■ **DATA EXTRACTS**:
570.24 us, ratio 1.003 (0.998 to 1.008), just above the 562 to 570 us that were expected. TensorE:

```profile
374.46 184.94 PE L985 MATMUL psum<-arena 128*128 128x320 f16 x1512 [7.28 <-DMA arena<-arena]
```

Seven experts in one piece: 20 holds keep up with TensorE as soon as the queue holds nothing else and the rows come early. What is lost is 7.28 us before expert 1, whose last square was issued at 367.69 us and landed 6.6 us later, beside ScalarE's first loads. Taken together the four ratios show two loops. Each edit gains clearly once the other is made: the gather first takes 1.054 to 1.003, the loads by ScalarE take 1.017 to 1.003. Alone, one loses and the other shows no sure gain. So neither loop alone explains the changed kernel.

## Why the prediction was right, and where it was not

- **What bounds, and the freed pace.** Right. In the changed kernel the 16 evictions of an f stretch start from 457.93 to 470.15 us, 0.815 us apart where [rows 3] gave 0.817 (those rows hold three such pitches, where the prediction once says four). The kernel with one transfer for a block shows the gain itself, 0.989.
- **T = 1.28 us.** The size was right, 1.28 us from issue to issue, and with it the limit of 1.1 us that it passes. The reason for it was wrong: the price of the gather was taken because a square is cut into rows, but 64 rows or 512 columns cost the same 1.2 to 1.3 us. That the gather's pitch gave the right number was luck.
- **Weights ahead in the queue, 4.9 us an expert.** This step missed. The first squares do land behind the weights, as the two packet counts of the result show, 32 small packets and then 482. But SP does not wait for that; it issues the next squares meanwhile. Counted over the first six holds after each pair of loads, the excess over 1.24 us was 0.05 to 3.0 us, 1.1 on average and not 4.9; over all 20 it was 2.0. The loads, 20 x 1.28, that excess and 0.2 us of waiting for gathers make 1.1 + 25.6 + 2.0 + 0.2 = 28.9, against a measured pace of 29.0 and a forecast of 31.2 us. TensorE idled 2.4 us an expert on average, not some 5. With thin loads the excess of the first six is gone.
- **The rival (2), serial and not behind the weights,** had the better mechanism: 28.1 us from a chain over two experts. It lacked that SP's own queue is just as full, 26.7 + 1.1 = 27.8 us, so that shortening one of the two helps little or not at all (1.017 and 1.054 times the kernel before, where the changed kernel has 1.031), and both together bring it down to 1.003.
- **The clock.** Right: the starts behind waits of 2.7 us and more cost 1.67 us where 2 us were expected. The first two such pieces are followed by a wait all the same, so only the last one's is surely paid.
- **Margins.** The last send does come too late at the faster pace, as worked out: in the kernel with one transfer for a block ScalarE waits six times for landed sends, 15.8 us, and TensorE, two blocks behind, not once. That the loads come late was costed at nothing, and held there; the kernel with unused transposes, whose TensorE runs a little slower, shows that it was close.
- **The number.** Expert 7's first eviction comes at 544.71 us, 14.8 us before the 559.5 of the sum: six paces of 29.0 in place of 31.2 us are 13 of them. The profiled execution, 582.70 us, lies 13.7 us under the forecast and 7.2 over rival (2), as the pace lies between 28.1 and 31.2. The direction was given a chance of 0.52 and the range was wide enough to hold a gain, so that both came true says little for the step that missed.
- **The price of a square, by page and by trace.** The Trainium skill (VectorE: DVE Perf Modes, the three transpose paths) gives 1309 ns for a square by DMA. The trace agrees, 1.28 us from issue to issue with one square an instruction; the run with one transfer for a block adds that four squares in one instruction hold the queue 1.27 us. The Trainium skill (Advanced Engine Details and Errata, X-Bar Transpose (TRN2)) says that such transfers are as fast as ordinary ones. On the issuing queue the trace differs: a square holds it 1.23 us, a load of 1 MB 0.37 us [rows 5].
--
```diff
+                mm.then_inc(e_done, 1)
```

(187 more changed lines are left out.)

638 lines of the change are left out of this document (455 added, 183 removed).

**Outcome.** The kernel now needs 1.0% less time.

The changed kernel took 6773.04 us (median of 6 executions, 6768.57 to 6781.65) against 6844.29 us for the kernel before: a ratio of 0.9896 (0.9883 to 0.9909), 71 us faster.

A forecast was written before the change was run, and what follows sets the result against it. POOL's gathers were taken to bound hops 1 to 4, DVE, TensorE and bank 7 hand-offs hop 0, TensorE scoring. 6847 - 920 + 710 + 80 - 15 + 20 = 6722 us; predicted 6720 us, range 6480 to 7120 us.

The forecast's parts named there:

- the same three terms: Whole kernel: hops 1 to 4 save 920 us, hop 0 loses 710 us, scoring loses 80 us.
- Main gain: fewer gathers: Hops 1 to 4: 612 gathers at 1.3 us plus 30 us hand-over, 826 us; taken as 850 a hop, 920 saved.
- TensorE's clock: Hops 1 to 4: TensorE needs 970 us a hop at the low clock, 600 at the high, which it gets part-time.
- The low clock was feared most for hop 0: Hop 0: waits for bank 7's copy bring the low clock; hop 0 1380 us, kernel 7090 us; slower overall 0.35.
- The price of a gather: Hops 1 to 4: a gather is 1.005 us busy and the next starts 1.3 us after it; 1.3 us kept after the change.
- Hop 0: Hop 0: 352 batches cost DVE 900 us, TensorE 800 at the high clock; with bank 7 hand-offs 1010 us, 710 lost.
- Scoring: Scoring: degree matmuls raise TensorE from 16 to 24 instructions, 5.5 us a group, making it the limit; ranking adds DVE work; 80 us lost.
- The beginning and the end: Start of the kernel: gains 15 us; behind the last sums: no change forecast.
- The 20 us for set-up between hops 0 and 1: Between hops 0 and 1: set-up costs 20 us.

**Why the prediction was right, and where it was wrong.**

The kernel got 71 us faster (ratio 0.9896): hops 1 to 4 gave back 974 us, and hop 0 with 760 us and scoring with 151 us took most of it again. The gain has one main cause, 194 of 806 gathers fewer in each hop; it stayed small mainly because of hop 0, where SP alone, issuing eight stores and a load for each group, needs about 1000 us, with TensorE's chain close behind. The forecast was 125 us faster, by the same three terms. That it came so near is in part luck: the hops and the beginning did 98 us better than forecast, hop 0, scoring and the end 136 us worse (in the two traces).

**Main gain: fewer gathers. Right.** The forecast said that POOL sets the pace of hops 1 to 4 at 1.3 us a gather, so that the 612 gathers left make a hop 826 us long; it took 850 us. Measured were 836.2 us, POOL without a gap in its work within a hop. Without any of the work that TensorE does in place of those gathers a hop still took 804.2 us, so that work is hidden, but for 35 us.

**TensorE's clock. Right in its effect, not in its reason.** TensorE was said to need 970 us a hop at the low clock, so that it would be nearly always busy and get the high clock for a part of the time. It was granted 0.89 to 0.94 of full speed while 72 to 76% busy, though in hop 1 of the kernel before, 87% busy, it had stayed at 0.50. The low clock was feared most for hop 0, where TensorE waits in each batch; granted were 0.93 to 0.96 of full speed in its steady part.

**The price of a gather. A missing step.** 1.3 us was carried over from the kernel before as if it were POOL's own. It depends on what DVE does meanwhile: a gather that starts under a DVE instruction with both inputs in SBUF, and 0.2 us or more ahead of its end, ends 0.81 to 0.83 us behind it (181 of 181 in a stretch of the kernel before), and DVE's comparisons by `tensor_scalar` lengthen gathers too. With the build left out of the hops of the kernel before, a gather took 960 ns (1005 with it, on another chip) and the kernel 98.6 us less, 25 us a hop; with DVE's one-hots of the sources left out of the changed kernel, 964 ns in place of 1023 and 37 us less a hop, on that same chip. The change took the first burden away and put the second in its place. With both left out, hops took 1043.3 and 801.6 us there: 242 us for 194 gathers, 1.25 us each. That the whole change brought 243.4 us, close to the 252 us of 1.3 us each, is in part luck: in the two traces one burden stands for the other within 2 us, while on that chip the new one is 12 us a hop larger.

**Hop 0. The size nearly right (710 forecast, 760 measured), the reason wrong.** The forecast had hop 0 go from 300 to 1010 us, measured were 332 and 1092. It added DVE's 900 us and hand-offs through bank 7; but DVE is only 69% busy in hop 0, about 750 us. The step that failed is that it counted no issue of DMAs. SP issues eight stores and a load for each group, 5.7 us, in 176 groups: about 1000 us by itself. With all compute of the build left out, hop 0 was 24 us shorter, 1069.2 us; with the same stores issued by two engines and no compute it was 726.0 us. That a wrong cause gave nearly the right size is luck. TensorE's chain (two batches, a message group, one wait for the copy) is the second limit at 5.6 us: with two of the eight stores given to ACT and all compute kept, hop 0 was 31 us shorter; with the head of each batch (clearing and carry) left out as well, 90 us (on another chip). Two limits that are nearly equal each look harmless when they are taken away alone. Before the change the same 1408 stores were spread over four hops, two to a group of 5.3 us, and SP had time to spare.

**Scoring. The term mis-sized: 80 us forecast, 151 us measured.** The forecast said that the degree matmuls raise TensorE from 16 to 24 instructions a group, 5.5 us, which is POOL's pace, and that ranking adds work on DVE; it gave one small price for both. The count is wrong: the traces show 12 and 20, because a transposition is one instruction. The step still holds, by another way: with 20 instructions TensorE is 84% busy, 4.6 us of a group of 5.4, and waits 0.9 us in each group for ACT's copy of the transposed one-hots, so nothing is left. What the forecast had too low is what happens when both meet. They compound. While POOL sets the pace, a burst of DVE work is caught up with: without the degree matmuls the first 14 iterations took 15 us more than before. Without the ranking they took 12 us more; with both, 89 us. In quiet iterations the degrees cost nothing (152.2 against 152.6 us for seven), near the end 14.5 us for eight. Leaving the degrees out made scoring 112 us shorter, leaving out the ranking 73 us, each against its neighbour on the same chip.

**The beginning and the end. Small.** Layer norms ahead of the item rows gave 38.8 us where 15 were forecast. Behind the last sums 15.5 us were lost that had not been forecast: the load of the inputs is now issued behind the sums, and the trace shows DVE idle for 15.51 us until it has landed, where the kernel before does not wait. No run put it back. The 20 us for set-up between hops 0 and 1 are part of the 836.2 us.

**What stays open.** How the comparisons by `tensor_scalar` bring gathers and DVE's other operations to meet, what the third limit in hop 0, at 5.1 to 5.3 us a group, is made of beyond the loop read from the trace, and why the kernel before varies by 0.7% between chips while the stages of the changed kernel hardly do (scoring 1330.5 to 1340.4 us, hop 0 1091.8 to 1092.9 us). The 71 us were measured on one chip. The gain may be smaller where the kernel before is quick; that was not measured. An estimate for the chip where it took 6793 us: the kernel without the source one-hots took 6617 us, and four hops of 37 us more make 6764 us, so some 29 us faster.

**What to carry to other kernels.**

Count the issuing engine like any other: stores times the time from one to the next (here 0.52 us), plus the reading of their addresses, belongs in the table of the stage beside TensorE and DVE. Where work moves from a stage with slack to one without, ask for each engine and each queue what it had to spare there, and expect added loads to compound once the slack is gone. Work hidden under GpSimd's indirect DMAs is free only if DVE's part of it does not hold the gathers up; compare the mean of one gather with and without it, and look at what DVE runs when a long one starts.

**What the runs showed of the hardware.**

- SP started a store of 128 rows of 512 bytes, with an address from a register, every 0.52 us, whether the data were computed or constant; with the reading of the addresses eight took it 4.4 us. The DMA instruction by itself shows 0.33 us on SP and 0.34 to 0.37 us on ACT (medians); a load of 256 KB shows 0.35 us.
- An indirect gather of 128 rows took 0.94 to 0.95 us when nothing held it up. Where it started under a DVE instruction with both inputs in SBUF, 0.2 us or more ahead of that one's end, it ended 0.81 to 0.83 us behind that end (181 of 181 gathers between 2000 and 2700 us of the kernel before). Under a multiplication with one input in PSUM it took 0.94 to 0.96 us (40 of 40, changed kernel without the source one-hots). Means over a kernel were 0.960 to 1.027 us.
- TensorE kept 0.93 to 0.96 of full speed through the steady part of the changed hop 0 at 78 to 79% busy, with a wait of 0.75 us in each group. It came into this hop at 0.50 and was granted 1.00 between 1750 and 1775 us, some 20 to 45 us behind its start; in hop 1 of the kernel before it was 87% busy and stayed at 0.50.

■ **PROBLEM TO SOLVE**: Your answer should be the lines above from the one containing "- Hop 0: Hop" through the one containing "its steady part.", copied exactly and with both ends kept.

■ **SOLVED EXERCISE**:
- Hop 0: Hop 0: 352 batches cost DVE 900 us, TensorE 800 at the high clock; with bank 7 hand-offs 1010 us, 710 lost.
- Scoring: Scoring: degree matmuls raise TensorE from 16 to 24 instructions, 5.5 us a group, making it the limit; ranking adds DVE work; 80 us lost.
- The beginning and the end: Start of the kernel: gains 15 us; behind the last sums: no change forecast.
- The 20 us for set-up between hops 0 and 1: Between hops 0 and 1: set-up costs 20 us.

**Why the prediction was right, and where it was wrong.**

The kernel got 71 us faster (ratio 0.9896): hops 1 to 4 gave back 974 us, and hop 0 with 760 us and scoring with 151 us took most of it again. The gain has one main cause, 194 of 806 gathers fewer in each hop; it stayed small mainly because of hop 0, where SP alone, issuing eight stores and a load for each group, needs about 1000 us, with TensorE's chain close behind. The forecast was 125 us faster, by the same three terms. That it came so near is in part luck: the hops and the beginning did 98 us better than forecast, hop 0, scoring and the end 136 us worse (in the two traces).

**Main gain: fewer gathers. Right.** The forecast said that POOL sets the pace of hops 1 to 4 at 1.3 us a gather, so that the 612 gathers left make a hop 826 us long; it took 850 us. Measured were 836.2 us, POOL without a gap in its work within a hop. Without any of the work that TensorE does in place of those gathers a hop still took 804.2 us, so that work is hidden, but for 35 us.

**TensorE's clock. Right in its effect, not in its reason.** TensorE was said to need 970 us a hop at the low clock, so that it would be nearly always busy and get the high clock for a part of the time. It was granted 0.89 to 0.94 of full speed while 72 to 76% busy, though in hop 1 of the kernel before, 87% busy, it had stayed at 0.50. The low clock was feared most for hop 0, where TensorE waits in each batch; granted were 0.93 to 0.96 of full speed in its steady part.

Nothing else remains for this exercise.